Given records START

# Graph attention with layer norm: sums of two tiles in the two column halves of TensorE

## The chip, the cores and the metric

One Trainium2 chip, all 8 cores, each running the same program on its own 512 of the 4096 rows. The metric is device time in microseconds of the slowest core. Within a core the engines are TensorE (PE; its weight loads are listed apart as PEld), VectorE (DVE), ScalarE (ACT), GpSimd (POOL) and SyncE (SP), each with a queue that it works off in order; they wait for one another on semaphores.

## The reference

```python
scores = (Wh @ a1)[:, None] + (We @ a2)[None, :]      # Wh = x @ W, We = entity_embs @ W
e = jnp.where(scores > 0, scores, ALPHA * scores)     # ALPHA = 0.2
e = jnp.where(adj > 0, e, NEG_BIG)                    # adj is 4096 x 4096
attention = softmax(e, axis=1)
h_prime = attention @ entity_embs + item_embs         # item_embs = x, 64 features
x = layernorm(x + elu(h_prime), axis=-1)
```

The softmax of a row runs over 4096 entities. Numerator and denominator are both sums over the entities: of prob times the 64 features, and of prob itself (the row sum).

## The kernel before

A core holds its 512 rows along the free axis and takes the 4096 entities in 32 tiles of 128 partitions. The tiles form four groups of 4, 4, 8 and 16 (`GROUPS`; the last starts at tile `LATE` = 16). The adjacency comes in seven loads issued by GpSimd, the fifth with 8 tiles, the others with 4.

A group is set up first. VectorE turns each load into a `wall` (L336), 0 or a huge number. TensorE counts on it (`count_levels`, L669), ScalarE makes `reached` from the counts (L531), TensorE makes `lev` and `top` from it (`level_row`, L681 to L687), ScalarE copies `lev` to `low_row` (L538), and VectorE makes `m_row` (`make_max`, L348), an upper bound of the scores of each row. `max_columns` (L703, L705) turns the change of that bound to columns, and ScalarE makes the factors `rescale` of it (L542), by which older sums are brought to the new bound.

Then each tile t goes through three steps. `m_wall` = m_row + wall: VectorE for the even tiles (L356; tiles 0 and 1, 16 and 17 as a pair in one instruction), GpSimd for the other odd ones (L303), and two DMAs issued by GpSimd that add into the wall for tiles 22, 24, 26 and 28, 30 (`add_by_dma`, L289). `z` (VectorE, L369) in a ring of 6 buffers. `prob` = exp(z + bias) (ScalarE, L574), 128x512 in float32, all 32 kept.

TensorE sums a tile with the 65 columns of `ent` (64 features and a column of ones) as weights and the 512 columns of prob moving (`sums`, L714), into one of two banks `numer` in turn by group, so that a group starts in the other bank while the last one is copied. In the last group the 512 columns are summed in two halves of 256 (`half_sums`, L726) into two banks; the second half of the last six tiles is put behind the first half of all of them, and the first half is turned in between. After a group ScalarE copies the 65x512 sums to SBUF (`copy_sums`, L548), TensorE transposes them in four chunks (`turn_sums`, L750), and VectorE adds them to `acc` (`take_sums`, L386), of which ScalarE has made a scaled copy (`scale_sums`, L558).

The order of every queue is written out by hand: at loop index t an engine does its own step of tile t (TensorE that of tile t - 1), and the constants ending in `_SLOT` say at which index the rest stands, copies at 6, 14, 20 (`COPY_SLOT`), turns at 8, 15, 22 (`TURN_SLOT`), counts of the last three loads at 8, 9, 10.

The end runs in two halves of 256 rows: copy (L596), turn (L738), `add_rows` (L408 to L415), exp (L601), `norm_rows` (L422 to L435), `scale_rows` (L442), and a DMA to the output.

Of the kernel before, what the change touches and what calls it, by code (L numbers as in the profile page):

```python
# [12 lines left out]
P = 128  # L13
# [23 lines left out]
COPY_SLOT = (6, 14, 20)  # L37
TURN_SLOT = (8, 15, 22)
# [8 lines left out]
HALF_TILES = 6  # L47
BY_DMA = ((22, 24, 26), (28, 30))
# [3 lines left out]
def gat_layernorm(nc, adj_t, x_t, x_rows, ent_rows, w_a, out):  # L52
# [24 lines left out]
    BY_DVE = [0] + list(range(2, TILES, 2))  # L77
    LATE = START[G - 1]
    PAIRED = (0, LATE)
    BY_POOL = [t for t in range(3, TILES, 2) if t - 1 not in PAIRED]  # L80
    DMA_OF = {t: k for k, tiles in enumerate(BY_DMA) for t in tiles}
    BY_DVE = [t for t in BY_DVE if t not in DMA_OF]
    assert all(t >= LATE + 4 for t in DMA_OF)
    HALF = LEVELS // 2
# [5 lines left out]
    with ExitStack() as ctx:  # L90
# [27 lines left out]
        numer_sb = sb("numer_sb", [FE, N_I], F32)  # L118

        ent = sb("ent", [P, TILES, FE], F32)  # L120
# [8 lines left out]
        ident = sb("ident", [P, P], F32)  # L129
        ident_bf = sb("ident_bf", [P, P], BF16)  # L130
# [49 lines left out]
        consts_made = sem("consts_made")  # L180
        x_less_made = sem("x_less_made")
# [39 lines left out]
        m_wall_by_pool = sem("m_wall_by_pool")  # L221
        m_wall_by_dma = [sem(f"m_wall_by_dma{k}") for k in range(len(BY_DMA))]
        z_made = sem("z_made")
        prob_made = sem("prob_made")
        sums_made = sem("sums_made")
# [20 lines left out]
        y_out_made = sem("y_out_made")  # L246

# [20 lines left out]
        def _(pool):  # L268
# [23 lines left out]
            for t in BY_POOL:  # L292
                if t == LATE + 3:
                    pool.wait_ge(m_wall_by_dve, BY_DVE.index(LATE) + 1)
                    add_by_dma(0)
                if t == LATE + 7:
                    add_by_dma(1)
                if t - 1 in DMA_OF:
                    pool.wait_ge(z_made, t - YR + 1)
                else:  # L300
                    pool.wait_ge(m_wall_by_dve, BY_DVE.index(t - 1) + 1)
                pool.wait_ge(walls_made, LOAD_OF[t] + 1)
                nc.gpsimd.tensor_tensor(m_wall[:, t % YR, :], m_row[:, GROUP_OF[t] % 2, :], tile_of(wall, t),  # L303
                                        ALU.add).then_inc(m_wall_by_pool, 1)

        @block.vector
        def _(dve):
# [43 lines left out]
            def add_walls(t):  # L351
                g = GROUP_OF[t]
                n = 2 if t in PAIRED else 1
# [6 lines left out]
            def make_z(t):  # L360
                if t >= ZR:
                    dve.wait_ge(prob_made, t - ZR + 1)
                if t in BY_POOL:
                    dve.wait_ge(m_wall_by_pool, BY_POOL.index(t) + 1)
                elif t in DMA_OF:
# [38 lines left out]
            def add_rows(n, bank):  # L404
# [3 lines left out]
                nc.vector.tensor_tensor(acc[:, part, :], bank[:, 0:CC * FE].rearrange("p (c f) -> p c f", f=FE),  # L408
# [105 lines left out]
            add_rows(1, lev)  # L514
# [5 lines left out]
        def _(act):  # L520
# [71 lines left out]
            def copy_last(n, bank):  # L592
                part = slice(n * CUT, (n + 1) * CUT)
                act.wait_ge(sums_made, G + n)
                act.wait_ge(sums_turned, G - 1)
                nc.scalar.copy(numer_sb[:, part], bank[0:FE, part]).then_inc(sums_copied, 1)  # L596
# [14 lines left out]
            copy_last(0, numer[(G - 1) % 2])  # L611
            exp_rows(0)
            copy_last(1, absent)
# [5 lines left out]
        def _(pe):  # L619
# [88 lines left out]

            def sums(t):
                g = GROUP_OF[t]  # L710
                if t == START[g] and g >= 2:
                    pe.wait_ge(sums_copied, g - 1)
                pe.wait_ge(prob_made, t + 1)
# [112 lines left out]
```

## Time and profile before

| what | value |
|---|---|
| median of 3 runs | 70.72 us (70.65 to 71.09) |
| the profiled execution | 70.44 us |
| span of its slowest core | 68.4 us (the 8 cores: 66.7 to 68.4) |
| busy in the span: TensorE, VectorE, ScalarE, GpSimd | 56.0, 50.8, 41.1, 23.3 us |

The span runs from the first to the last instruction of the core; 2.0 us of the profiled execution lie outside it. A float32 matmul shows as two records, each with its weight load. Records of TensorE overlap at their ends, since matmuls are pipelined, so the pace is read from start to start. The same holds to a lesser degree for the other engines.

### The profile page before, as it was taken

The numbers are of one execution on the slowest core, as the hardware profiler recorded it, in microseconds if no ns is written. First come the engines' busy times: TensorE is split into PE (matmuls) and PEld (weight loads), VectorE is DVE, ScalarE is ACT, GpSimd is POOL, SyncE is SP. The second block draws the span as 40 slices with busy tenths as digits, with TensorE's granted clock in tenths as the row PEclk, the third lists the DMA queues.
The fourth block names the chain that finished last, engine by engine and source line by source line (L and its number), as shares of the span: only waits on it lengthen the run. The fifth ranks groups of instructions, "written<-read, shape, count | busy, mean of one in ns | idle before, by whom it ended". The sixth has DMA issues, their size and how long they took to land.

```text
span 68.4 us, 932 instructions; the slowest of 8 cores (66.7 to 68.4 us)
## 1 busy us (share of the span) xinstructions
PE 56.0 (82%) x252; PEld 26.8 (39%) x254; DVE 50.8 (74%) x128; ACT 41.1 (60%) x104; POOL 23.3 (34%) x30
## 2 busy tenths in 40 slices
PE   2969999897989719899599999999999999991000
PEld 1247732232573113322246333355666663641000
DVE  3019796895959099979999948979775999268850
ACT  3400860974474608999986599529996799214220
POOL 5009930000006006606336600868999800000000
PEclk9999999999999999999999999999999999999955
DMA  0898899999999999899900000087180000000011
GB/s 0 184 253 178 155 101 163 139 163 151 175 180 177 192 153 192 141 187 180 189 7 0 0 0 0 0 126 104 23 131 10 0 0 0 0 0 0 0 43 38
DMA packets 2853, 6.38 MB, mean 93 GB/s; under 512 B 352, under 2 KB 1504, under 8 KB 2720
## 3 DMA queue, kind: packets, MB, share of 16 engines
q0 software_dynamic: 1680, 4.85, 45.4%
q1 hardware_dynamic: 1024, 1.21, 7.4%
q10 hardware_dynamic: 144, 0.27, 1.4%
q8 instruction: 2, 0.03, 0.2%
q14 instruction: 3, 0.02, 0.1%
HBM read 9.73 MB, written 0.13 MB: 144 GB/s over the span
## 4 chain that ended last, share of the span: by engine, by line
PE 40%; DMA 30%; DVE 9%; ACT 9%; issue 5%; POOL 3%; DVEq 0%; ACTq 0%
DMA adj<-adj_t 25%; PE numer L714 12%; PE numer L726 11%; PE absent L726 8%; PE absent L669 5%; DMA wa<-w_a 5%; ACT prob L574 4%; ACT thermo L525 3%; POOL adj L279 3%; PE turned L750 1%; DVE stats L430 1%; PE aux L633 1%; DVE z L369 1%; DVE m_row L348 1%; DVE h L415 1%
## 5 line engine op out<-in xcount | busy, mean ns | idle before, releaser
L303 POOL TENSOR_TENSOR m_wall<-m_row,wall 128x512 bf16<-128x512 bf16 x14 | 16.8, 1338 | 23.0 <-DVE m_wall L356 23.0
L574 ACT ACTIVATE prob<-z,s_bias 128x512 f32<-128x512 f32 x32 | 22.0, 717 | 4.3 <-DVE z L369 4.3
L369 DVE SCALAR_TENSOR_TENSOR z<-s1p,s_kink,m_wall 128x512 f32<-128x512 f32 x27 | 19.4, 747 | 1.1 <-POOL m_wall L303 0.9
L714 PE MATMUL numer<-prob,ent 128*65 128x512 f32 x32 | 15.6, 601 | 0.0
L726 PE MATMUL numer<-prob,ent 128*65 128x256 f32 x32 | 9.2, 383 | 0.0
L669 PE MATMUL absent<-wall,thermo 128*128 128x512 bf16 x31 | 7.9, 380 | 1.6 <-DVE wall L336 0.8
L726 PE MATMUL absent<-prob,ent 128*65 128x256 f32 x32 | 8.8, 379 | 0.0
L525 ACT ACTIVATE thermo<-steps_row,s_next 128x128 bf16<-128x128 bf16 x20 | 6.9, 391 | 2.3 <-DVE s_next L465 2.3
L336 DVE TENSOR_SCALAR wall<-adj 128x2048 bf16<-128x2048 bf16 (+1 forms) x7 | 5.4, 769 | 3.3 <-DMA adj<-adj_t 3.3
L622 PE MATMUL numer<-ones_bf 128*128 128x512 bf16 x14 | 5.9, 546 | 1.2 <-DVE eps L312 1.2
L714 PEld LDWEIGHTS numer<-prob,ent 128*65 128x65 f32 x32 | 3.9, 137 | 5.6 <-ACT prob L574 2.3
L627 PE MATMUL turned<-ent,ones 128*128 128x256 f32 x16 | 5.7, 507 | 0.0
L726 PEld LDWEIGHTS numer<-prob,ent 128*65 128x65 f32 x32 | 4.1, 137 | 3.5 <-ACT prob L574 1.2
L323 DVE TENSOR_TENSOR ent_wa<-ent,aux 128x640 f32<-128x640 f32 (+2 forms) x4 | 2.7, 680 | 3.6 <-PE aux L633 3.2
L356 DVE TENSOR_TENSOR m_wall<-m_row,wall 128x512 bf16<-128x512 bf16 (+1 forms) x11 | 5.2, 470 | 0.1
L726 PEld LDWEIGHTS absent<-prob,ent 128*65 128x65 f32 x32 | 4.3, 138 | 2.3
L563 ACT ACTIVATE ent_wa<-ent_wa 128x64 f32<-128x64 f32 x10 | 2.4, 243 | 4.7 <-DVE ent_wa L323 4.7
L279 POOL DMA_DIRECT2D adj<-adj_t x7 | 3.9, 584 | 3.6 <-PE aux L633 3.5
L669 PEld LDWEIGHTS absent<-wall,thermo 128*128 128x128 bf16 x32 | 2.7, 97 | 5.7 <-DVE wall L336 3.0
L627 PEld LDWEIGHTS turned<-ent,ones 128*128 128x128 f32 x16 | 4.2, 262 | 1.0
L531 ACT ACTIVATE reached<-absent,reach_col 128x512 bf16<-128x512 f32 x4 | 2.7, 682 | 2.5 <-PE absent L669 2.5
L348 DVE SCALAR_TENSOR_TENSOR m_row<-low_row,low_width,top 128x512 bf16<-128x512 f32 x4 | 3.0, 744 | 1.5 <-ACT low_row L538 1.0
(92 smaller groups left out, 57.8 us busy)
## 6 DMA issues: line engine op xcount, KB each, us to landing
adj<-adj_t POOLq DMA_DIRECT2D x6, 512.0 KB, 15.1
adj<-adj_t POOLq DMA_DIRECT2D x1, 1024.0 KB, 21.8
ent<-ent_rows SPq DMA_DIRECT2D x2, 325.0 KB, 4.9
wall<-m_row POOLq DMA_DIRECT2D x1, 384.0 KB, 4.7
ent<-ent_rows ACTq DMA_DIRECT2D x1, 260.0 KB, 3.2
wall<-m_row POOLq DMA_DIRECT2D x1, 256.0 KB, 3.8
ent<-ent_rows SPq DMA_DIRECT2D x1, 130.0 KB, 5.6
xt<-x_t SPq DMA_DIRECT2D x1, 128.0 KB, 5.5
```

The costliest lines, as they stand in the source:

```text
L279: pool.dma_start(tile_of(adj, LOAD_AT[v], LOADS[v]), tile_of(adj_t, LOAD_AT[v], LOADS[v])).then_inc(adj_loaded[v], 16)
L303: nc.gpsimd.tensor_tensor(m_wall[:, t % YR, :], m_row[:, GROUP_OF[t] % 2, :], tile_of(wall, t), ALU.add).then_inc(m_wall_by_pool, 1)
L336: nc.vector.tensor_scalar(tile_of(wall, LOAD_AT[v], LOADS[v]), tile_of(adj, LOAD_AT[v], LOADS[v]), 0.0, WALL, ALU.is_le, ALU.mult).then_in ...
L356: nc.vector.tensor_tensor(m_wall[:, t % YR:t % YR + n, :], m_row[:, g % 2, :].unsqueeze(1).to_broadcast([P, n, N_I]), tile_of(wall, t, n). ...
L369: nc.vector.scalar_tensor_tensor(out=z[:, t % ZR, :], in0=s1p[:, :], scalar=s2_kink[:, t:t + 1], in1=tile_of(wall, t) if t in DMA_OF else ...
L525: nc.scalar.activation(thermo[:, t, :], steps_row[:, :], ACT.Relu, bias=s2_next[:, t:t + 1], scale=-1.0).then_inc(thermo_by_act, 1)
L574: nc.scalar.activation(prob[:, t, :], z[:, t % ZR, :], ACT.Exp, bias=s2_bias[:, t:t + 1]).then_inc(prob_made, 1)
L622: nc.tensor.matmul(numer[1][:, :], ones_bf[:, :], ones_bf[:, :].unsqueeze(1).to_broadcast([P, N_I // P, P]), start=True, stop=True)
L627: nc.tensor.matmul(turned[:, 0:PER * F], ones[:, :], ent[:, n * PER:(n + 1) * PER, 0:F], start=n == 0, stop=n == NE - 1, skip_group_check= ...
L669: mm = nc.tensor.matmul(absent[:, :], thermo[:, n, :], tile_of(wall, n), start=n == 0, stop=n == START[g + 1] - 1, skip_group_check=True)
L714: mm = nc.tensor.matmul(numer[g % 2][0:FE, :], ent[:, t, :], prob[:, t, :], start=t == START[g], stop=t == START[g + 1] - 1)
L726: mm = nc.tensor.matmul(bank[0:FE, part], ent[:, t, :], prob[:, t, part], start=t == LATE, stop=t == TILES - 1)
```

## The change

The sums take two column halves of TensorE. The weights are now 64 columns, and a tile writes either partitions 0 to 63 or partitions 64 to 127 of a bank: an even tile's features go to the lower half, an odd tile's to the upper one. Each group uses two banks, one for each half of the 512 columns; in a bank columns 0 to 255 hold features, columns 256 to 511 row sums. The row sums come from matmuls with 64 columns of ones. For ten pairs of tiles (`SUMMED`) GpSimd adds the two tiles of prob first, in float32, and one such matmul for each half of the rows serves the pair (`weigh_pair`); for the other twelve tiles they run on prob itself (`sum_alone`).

Given records END

▸ What to work on: Pull every line containing "forms" out of the material and copy it.

▸ Answer below:
L336 DVE TENSOR_SCALAR wall<-adj 128x2048 bf16<-128x2048 bf16 (+1 forms) x7 | 5.4, 769 | 3.3 <-DMA adj<-adj_t 3.3
L323 DVE TENSOR_TENSOR ent_wa<-ent,aux 128x640 f32<-128x640 f32 (+2 forms) x4 | 2.7, 680 | 3.6 <-PE aux L633 3.2
L356 DVE TENSOR_TENSOR m_wall<-m_row,wall 128x512 bf16<-128x512 bf16 (+1 forms) x11 | 5.2, 470 | 0.1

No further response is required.